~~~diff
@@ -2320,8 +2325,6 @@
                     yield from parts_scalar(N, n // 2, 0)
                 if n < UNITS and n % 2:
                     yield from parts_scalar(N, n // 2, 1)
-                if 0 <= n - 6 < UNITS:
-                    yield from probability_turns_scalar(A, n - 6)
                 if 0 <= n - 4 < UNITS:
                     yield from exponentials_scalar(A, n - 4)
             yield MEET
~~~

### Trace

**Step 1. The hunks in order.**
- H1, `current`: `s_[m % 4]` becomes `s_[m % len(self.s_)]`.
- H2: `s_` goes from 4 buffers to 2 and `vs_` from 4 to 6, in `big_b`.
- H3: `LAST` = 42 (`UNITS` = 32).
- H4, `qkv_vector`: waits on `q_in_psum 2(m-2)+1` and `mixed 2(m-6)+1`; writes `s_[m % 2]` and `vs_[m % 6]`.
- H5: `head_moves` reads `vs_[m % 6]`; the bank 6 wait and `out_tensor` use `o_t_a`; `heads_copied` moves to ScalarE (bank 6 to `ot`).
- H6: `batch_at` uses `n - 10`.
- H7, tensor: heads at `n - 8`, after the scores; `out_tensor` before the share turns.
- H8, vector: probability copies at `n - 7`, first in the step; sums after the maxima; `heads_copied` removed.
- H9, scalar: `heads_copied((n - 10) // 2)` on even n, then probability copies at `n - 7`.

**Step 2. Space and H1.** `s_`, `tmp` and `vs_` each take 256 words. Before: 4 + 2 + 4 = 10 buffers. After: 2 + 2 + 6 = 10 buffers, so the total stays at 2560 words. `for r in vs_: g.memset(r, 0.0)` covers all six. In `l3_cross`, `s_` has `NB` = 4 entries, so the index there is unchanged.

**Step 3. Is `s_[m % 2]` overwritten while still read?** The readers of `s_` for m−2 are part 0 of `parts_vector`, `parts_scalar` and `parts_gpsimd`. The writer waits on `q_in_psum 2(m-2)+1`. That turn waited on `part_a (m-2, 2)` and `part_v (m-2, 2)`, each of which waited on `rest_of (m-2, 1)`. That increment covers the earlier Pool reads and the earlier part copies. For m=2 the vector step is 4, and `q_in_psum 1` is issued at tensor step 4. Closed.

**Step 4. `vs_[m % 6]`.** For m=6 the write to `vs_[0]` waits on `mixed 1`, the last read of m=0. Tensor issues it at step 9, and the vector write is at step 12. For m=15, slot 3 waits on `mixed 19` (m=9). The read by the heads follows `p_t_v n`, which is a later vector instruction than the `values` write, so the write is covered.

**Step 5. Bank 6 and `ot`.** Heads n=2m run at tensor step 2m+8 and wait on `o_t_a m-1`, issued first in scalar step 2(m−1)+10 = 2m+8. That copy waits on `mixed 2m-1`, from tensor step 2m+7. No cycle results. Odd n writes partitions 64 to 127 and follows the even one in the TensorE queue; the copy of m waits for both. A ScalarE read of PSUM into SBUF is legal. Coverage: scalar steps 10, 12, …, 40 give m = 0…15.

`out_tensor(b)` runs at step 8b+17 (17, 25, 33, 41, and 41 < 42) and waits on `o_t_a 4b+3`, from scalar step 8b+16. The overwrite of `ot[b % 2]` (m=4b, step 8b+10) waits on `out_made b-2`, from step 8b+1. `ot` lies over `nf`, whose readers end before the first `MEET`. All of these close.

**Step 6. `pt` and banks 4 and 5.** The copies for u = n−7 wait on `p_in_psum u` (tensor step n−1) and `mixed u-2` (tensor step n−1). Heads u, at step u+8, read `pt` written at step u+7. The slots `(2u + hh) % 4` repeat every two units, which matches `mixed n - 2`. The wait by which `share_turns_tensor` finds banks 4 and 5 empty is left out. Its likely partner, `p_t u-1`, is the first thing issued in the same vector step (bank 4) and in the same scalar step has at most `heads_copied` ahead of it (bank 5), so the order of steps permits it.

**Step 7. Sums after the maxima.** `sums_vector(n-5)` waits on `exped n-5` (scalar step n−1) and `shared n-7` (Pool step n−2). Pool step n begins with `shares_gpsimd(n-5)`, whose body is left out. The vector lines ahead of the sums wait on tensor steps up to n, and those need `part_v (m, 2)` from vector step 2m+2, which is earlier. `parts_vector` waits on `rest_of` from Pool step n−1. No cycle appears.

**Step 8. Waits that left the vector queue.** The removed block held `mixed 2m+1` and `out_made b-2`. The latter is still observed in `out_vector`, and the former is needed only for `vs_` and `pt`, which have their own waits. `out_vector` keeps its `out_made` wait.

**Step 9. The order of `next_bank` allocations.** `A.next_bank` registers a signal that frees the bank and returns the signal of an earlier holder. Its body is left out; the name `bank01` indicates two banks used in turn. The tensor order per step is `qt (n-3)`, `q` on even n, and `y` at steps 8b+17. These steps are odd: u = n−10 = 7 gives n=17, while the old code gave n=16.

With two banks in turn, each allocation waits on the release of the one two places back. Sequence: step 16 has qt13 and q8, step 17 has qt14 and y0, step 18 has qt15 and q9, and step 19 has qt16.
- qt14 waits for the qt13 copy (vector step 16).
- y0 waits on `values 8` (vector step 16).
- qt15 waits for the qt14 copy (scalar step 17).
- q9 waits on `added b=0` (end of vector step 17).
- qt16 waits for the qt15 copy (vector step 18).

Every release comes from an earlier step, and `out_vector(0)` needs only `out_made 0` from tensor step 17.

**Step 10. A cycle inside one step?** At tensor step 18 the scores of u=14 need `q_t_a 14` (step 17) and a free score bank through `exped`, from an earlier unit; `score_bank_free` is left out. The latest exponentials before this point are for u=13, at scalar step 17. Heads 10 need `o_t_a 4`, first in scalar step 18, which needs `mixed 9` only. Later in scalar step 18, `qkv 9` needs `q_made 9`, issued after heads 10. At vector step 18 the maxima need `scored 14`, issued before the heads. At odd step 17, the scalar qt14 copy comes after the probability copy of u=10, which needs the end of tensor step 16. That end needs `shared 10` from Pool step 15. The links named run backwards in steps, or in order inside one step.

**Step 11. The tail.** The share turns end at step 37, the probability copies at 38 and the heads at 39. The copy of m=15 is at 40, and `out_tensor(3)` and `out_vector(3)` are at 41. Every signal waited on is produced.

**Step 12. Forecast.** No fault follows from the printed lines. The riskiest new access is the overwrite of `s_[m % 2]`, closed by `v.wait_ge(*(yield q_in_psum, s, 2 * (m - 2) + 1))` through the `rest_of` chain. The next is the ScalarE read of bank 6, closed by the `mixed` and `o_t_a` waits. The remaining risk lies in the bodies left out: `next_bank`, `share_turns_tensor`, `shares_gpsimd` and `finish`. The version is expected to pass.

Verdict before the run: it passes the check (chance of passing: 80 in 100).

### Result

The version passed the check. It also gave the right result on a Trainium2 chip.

* Your objective *
All lines from the line containing "Verdict before the" through the end of the listing above are to be duplicated exactly; include both ends and nothing further.

* Answer to this problem *
Verdict before the run: it passes the check (chance of passing: 80 in 100).

### Result

The version passed the check. It also gave the right result on a Trainium2 chip.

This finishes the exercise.